Kamis, 27 Februari 2014 — 19:00 WIB
pahalacat

JAKARTA (Pos Kota) – Majelis Kehormatan Hakim (MKH) menjatuhkan sanksi dengan memberhentikan hakim Pengadilan Tata Usaha Negara (PTUN) Bengkulu Pahala Sethya Lumbanbatu karena menggunakan narkotika. Namun, dia masih beruntung, karena masih diberi hak pensiun.

“Menjatuhkan sanksi kepada hakim terlapor, berupa pemberhentian tetap, tapi tetap diberi hak pensiun,” kata Ketua MKH Abbas Said dalam sidang MKH di gedung Mahkamah Agung (MA), Kamis (27/2).
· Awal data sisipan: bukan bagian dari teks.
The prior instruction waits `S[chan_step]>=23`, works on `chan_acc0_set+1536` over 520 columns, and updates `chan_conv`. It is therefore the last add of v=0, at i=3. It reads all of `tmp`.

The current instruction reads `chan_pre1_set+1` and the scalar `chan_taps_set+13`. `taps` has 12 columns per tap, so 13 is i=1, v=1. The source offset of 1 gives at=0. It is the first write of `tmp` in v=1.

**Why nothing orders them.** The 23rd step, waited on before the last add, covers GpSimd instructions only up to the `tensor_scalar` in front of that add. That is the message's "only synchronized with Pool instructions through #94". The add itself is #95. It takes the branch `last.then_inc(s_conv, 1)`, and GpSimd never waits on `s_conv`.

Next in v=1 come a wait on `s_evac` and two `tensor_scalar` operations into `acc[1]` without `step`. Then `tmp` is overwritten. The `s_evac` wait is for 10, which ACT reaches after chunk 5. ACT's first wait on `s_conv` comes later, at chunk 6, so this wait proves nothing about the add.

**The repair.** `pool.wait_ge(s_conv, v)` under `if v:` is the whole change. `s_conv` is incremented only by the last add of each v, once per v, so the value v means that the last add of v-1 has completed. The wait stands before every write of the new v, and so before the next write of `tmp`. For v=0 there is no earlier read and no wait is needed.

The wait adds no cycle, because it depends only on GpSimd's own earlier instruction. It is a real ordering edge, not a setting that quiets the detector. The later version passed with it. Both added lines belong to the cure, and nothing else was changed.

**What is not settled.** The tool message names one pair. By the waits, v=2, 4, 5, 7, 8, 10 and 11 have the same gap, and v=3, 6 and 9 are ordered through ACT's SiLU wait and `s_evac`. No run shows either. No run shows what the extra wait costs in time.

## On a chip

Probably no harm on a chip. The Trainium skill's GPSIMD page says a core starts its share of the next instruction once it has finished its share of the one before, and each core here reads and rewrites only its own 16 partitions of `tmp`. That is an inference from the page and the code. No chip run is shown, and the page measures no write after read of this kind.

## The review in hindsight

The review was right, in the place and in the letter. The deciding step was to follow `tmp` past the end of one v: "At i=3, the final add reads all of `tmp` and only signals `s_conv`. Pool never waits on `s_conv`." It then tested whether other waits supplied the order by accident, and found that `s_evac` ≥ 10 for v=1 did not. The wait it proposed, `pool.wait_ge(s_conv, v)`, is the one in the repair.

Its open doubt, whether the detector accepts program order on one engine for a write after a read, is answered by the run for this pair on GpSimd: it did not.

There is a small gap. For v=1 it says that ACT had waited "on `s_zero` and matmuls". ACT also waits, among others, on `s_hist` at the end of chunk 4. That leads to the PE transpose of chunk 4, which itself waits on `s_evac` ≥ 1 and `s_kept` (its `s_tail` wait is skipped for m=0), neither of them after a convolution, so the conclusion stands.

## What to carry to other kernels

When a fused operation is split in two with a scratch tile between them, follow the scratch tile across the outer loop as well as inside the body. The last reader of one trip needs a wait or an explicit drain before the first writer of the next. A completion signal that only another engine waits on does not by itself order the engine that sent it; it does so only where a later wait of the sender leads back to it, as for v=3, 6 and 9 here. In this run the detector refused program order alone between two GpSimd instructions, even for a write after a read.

Putusan MKH diambil secara bulat, sebab ia terbukti mengonsumsi narkotika dan sekaligus menolak pembelaannya bahwa obat itu dikonsumsi atas izin dokter. Tindakan itu dianggap melanggar peraturan bersama MA dan Komisi Yudisial (KY) tentang kode etik dan pedoman perilaku hakim, pasal 7 ayat 2 huruf b terkait hakim wajib menghindari perbuatan tercela dan pasal 11 ayat 3 huruf a tentang kode etik dan pedoman perilaku hakim.

Jenis narkotika yang dikonsumsi adalah, opizolam (opium) dan termasuk narkotika golongan satu. Obat itu dikonsumsi ketika bertugas di PTUN Pekanbaru, Riau. Pahala mengaku obat itu dikonsumsi atas izin dokter. Saat itu, dia mengalami emosi tidak stabil.

DIAM MEMBISU

Pahala tertunduk lesu saat mengetahui MKH menolak pembelaannya dan tetap menjatuhkan sanksi pemecatan. Isterinya juga tak kuasa menahan tangis melihat suaminya, yang sudah bertugas 11 tahun harus menerima kenyataan pahit.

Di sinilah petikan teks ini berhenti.